Algorae Pharmaceuticals (ASX: 1AI) has obtained positive results from preclinical studies, which evaluated the cardioprotective qualities of its drug candidate AI-168.
Algorae has undertaken preclinical assessments at the Monash University Victorian Heart Institute Research Laboratories to further assess the formulation of AI-168 and compare the performance of AI- 168 with beta blockers using well-established in vitro models of cardiovascular disease.
Three cardiovascular cell lines were used to assess the dysregulation of cell growth caused by cardiac stressors.
In the first model, human umbilical vein endothelial cells (HUVECs) were treated with Angiotensin II (AngII). Angiotensin II is known to play a significant role in the pathophysiology of cardiovascular diseases.
When HUVECs are grown the presence of AngII, there is a significant reduction in cell proliferation.
While the addition of beta blocker alone did resolve some loss of cell proliferation, the AI-168 combination was able to effectively restore normal cell proliferation, with a relative improvement of approximately 94% from vehicle to control (healthy cells with no stressors or pharmaceutical intervention).
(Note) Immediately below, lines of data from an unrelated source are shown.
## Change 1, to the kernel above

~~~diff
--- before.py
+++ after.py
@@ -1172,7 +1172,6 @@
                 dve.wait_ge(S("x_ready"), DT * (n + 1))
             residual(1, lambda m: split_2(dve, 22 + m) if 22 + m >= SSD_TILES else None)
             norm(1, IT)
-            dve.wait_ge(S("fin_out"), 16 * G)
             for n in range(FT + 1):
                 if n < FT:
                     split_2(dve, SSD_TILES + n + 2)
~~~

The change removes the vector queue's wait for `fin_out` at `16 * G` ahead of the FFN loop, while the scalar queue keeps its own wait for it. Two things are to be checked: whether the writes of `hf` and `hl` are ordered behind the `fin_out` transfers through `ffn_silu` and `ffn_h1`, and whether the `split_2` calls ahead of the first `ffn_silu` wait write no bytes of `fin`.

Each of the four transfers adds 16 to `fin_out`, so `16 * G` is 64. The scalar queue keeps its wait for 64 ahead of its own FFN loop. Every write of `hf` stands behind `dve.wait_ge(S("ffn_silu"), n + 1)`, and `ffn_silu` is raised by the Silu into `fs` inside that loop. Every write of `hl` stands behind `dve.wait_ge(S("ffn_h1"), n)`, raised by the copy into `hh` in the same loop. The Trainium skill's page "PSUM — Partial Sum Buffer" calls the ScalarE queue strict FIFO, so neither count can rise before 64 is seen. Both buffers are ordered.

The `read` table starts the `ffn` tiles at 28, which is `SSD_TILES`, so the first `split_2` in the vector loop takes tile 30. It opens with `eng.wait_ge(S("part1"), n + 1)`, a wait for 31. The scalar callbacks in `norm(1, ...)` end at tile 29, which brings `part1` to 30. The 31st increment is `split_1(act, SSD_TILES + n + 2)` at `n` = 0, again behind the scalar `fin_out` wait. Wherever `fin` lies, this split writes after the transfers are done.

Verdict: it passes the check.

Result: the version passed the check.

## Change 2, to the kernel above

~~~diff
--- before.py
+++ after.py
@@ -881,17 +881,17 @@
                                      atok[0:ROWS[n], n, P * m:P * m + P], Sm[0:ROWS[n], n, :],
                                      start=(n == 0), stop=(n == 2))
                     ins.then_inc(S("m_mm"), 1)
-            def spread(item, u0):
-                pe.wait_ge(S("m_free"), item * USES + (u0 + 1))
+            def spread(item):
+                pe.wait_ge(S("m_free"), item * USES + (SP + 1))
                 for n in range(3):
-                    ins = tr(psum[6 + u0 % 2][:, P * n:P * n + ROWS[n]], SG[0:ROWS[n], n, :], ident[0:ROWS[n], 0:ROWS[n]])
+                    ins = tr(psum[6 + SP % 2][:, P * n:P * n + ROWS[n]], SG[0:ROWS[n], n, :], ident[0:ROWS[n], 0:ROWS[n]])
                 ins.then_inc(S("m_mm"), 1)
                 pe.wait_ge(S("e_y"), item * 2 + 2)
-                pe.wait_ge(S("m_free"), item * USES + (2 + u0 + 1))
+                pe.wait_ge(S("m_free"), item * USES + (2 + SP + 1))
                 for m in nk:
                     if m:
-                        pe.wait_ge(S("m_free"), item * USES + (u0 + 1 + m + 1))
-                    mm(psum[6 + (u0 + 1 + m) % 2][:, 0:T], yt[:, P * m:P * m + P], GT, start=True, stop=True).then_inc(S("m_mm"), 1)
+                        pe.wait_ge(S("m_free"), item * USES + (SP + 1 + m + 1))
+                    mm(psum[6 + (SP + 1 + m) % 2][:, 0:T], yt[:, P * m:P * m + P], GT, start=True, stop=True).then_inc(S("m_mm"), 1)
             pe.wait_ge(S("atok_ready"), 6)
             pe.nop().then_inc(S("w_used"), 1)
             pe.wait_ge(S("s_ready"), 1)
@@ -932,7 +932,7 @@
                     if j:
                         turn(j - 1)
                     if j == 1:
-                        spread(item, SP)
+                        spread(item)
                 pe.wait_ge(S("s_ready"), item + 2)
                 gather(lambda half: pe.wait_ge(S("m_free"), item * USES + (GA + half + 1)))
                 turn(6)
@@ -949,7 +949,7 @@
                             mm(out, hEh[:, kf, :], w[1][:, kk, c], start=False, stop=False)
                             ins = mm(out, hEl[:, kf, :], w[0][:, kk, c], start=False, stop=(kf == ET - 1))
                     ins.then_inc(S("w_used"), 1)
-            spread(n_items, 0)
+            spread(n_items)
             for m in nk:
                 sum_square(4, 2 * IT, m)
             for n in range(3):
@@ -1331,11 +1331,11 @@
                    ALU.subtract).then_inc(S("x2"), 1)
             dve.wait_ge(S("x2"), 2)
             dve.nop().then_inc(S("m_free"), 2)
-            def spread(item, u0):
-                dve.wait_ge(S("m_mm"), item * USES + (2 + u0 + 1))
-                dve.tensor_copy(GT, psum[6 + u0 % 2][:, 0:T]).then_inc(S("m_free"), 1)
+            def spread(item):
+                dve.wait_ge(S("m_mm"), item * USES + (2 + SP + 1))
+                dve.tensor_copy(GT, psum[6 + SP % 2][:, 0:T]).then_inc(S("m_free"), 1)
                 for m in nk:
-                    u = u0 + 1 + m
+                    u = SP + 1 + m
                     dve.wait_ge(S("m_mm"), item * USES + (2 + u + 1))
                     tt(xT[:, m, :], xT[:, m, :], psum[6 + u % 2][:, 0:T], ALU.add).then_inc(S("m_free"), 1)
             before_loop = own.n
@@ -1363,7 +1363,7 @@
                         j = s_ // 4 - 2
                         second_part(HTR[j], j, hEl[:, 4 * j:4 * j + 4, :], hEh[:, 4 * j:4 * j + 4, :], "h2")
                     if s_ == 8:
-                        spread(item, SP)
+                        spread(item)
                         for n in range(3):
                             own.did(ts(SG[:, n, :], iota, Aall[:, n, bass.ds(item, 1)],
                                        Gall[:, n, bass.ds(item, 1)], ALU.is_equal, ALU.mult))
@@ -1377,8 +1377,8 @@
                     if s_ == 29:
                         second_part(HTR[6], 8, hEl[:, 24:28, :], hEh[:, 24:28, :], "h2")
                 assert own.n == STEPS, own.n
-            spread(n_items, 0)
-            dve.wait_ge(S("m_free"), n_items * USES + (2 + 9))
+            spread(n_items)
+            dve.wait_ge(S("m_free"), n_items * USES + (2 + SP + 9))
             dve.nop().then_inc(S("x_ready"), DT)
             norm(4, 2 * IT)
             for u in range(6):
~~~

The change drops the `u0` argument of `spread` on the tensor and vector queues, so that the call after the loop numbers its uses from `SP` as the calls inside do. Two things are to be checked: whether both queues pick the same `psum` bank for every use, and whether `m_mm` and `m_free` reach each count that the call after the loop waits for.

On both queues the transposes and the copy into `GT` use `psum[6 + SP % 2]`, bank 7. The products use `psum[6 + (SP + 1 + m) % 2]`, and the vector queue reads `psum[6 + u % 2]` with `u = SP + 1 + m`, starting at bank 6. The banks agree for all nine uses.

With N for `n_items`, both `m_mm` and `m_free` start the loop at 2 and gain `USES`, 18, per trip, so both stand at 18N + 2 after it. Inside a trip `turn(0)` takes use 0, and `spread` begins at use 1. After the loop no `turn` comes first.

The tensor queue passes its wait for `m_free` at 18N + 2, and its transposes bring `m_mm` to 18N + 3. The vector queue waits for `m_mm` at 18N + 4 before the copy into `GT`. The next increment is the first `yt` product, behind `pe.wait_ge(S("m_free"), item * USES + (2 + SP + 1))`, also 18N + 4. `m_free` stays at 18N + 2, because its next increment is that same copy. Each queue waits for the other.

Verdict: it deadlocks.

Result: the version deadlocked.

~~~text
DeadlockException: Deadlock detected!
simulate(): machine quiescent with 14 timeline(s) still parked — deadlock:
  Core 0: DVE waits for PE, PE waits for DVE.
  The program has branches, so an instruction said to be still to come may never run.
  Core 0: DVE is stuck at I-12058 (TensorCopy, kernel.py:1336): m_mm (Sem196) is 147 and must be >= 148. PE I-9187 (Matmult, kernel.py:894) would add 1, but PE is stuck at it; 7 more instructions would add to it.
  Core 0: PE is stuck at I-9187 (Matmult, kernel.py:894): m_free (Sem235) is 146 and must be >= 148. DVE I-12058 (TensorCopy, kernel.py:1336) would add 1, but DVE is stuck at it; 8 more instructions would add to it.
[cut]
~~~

In the second model, human pulmonary artery smooth muscle cells (hPASMCs) were treated with platelet derived growth factor (PDGF). The aberrant activation of the PDGF signalling pathway has been demonstrated to drive progression of cardiopulmonary diseases. When hPASMCs are grown the presence of PDGF, there is a significant increase in uncontrolled cell proliferation.
In this model, the addition of the beta blocker alone had a minimal effect on PDGF-mediated cell proliferation, whereas AI-168 was able to restore cell proliferation to near normal levels, with a relative improvement (normalisation) of cell proliferation by approximately 80% from vehicle to control.
In the third model, rat cardiomyoblasts were treated with doxorubicin. Doxorubicin is an anthracycline, which is an important class of chemotherapeutic drugs used for the treatment of several types of cancer. A known adverse effect of anthracycline treatment is chemotherapy-induced cardiotoxicity, which can occur during or after the completion of treatment. In this model, doxorubicin was shown to be toxic to the cardiomyoblasts, causing cell death and/or significantly reducing cell proliferation.
By contrast, AI-168 restored approximately 68% of the cardiomyoblast growth lost to doxorubicin toxicity.
The results observed from these in vitro assays will be used to identify the most appropriate in vivo models of cardiovascular disease, which Algorae is evaluating in conjunction with the Monash University researchers.